Date of Original Version



Working Paper

Abstract or Description

Forecasting the future hinges on understanding the present. The web—particularly the social web—now gives us an up-to-the-minute snapshot of the world as it is and as it is perceived by many people, right now, but that snapshot is distributed in a way that is incomprehensible to a human. Much of this data is encoded in text, which is noisy, unstructured, and sparse; yet recent developments in natural language processing now permit us to analyze text and connect it to real-world measurable phenomena through statistical models. We propose text-driven forecasting as a challenge for natural language processing and machine learning:

  • Given a body of text T pertinent to a social phenomenon, make a concrete prediction about a measurement M of that phenomenon, obtainable only in the future, that rivals the best-known methods for forecasting M.

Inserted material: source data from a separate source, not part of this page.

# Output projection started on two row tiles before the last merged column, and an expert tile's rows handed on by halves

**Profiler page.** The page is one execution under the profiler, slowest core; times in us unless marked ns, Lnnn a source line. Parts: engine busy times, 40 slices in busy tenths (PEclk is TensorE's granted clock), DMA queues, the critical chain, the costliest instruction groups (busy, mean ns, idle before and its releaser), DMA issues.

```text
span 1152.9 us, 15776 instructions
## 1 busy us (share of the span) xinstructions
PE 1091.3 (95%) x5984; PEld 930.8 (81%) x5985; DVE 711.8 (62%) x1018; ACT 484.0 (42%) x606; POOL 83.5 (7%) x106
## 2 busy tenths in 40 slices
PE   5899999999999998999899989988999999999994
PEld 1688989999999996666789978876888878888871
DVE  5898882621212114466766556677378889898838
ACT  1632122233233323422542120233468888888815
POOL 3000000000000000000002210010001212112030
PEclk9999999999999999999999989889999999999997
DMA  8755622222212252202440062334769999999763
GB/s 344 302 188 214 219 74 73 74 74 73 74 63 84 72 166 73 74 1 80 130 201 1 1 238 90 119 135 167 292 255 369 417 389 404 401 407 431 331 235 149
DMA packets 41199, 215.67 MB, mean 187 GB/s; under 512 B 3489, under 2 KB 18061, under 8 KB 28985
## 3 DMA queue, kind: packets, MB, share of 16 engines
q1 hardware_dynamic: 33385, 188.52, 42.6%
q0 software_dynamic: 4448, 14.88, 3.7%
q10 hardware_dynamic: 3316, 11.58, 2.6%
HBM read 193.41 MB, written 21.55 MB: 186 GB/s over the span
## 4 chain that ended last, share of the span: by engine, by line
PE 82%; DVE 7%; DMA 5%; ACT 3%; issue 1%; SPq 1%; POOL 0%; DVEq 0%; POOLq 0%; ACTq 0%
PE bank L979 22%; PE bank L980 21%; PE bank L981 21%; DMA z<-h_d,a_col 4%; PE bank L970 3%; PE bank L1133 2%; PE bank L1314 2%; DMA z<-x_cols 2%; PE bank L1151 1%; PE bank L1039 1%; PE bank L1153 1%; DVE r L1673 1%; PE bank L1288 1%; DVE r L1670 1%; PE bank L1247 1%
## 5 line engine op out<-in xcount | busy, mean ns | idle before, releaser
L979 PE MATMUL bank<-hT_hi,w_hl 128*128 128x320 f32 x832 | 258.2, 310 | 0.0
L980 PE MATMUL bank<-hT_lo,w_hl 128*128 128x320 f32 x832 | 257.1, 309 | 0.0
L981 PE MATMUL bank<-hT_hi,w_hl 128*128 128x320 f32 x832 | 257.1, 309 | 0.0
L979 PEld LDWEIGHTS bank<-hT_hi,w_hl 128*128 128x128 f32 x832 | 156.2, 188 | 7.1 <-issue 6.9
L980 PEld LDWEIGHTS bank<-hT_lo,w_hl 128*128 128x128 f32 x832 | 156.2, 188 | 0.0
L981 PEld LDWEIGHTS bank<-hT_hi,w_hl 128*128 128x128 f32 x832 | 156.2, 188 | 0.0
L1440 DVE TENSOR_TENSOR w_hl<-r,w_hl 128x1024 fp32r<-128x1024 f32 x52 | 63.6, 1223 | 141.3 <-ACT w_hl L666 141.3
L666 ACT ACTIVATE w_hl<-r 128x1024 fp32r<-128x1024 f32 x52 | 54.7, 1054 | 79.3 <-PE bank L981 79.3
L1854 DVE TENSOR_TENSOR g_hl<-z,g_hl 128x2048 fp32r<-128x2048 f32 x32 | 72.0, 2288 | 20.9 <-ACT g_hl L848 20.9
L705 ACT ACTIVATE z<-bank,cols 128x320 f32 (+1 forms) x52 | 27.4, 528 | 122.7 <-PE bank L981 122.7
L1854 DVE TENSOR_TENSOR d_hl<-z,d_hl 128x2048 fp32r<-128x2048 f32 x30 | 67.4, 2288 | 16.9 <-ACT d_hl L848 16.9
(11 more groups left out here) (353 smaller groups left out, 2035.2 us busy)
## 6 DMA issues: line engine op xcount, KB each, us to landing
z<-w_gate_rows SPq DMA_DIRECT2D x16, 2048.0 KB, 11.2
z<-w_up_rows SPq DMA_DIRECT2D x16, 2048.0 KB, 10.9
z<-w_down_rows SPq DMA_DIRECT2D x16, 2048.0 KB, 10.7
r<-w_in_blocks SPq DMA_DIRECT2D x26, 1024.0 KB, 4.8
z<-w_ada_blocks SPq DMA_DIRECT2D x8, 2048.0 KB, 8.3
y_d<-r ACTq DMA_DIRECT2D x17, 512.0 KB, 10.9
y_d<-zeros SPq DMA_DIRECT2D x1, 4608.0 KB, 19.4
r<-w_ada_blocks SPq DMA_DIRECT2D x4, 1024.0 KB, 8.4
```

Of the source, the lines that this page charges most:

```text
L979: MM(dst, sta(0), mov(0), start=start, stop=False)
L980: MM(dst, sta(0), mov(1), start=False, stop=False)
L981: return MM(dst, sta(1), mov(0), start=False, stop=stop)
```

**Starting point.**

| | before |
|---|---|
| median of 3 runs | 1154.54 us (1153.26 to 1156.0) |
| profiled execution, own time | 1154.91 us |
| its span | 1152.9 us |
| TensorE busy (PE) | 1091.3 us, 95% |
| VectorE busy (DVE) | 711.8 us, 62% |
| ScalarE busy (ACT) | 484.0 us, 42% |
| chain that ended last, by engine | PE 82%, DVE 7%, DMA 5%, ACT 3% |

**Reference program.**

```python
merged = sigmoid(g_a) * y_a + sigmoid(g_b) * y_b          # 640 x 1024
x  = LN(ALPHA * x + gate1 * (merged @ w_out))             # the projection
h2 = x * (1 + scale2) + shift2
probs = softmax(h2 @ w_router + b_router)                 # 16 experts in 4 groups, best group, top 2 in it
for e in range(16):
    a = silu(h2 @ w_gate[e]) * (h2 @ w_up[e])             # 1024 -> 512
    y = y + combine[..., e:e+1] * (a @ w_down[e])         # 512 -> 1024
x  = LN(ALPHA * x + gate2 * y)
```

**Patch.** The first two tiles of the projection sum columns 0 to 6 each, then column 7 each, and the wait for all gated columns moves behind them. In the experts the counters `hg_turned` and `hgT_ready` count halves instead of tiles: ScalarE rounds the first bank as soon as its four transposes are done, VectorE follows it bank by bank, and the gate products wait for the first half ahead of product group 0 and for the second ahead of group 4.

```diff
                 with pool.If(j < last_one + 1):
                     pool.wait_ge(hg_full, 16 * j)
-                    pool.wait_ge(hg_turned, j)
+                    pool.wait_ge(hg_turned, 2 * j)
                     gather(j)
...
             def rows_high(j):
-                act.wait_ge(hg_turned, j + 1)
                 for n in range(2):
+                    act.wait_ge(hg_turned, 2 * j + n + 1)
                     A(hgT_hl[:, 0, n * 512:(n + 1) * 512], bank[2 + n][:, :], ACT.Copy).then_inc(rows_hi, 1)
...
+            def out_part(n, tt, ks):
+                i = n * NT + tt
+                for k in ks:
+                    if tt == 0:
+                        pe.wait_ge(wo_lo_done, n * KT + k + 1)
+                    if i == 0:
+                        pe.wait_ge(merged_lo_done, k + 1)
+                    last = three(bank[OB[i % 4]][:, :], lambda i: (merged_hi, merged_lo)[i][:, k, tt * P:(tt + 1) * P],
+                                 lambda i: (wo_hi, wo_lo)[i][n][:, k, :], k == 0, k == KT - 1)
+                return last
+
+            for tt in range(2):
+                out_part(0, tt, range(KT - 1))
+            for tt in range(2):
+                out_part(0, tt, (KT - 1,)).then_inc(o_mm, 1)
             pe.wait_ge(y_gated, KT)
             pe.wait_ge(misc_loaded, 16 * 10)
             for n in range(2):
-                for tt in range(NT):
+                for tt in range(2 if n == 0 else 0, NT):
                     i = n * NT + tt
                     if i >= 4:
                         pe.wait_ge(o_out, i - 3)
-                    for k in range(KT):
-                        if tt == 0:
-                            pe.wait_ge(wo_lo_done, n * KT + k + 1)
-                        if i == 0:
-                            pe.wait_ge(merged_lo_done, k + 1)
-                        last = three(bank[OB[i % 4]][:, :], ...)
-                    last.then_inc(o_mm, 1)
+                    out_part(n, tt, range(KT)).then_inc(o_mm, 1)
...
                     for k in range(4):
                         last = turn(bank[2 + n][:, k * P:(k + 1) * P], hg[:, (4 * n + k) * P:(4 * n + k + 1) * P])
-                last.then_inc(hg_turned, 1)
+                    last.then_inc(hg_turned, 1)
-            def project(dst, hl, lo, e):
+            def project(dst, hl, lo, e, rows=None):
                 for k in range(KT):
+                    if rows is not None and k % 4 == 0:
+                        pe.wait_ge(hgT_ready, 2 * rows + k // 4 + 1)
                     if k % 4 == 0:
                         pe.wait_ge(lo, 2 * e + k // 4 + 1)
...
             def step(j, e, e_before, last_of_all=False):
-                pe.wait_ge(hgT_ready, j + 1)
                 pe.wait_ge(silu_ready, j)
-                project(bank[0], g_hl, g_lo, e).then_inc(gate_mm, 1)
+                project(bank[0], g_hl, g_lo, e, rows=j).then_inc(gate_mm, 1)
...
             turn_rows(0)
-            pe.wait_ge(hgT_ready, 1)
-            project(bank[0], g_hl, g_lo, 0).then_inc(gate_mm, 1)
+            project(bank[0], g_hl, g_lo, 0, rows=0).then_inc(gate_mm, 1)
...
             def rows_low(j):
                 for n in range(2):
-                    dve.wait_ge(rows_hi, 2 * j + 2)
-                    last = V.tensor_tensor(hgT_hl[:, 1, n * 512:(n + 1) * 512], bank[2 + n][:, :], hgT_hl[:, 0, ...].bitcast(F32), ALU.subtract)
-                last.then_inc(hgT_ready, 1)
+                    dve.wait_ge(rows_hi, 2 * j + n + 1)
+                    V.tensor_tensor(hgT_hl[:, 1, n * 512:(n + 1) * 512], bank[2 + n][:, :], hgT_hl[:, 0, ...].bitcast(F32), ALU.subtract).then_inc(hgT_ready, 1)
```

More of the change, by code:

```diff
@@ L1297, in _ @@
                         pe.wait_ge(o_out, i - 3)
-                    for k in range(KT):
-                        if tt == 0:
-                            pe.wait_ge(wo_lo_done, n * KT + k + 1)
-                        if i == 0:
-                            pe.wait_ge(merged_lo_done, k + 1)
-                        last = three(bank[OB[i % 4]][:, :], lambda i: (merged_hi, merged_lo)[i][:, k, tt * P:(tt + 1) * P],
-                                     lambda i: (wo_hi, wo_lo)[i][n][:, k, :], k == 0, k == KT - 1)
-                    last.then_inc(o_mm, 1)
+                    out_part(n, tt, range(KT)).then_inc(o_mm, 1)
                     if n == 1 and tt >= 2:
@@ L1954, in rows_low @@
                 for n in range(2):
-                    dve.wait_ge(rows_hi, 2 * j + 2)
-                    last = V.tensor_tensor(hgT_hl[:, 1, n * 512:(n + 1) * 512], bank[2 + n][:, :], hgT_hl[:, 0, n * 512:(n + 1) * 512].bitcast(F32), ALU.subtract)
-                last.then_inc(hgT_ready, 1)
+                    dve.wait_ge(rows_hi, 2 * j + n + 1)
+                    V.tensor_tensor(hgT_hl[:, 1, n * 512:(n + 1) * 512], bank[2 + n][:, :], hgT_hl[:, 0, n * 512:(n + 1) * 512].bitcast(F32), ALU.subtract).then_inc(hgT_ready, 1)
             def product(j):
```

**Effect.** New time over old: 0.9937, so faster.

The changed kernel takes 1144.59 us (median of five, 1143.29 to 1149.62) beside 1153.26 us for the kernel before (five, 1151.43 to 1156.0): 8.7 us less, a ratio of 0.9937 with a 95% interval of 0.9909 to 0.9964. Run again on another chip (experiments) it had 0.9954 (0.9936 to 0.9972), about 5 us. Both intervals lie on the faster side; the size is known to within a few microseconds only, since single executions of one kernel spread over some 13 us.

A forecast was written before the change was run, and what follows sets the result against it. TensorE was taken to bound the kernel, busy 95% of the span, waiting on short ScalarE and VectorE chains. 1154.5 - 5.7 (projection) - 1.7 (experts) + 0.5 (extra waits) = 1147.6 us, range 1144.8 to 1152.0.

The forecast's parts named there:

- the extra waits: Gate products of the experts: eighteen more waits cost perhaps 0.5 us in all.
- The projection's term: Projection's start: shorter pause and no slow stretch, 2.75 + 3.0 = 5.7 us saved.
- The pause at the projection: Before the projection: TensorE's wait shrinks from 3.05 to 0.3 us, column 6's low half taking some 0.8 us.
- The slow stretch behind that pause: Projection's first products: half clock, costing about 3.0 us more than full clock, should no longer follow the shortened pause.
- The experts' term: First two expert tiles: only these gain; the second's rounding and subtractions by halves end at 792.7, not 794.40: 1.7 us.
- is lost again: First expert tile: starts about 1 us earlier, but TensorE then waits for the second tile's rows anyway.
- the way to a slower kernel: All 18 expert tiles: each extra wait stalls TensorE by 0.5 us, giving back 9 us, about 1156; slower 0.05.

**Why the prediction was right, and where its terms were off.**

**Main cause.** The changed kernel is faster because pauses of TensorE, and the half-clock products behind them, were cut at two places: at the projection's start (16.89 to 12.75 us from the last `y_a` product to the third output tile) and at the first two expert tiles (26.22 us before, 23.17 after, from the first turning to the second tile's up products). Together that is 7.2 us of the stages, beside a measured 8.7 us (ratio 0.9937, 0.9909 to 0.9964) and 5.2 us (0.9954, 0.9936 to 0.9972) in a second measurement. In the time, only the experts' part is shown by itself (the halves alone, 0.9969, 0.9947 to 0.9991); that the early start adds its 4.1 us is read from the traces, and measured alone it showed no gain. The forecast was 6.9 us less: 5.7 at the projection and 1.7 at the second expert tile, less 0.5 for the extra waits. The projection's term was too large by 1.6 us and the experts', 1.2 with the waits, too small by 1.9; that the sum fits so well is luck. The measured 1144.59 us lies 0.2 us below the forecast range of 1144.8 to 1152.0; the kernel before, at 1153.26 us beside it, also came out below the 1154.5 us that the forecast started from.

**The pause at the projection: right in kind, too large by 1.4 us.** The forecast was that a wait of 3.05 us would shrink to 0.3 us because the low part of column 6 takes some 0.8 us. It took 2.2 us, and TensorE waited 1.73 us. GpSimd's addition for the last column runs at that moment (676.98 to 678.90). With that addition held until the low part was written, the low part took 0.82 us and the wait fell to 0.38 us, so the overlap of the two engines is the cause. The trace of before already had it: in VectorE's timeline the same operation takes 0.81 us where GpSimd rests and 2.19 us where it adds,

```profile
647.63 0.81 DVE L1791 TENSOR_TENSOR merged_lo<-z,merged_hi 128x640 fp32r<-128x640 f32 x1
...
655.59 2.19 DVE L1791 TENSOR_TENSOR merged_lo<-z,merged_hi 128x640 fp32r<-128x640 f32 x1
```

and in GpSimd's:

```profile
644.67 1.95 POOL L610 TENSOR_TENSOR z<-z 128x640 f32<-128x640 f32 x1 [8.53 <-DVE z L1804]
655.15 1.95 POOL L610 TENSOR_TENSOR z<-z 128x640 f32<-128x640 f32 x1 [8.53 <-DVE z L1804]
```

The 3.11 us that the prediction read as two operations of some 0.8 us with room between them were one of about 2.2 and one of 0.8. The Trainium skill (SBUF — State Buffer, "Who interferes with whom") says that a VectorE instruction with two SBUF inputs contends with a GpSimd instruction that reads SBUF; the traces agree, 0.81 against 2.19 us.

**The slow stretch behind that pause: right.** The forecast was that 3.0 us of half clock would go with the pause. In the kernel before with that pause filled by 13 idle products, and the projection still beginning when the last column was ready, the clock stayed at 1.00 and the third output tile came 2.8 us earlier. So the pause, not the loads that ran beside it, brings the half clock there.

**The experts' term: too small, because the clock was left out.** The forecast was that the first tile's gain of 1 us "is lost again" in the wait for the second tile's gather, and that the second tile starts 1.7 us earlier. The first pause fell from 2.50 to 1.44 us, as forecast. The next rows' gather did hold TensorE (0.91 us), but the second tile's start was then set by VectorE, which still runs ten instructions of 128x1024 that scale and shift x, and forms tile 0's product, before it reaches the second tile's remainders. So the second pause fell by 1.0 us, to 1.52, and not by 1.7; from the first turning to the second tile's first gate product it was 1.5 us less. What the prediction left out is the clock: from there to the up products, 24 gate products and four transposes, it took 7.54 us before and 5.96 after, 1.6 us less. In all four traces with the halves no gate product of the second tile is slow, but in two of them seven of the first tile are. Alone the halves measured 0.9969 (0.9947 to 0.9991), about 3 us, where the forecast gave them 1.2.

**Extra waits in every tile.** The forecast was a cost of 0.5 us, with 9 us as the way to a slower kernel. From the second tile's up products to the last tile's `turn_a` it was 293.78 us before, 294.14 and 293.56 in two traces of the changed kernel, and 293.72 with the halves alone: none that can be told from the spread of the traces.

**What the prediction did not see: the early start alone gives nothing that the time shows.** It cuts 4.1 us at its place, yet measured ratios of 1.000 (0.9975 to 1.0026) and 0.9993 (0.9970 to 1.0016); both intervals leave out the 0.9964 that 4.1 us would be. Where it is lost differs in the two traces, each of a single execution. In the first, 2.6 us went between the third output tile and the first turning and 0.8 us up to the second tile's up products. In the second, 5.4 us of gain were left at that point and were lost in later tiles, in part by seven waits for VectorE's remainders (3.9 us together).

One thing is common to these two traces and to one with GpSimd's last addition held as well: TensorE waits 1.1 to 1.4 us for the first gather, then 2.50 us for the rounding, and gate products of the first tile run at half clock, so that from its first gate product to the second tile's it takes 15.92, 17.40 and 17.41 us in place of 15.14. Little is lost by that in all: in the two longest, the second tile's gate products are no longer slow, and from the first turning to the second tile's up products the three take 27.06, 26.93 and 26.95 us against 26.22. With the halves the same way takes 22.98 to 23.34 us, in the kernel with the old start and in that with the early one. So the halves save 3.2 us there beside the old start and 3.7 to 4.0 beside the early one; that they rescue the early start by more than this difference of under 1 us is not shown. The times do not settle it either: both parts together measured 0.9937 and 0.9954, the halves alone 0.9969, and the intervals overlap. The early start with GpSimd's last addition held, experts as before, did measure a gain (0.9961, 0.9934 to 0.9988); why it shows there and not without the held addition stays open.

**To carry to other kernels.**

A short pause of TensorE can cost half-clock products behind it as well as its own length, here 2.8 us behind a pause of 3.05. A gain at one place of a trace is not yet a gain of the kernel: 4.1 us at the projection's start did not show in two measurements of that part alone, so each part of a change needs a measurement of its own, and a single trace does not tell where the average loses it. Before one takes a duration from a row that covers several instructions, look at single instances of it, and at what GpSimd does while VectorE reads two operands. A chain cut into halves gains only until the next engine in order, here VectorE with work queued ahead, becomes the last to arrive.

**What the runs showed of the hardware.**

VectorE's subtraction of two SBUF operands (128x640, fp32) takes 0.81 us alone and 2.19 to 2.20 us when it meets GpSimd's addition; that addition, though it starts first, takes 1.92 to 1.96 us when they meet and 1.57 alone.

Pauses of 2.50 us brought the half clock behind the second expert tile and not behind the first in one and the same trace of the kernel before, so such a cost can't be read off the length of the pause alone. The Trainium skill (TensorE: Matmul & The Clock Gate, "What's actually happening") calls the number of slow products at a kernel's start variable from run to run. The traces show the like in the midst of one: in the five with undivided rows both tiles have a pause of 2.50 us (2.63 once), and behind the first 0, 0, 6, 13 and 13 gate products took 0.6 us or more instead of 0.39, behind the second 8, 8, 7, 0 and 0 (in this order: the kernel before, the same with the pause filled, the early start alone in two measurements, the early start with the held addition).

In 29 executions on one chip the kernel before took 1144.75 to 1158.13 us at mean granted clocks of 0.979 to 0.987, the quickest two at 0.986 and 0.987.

We seek methods that work in many settings, for many kinds of text and many kinds of measurements.

Accurate text-driven forecasting will be of use to the intelligence community, policymakers, and businesses. The use of statistical models is the norm of natural language processing methods, making it straightforward to develop models that provide posterior probabilities over measurements. Evaluation and comparison of forecasting algorithms is straightforward and inexpensive. We present encouraging recent results across several domains, emphasizing that a broad suite of forecasting problems and text sources will best support progress on this task.

Further, advances in text-driven forecasting will have broad impact in natural language processing, giving a concrete, theory-independent platform that encourages exploration of new ideas for tackling various aspects of text-oriented computational intelligence.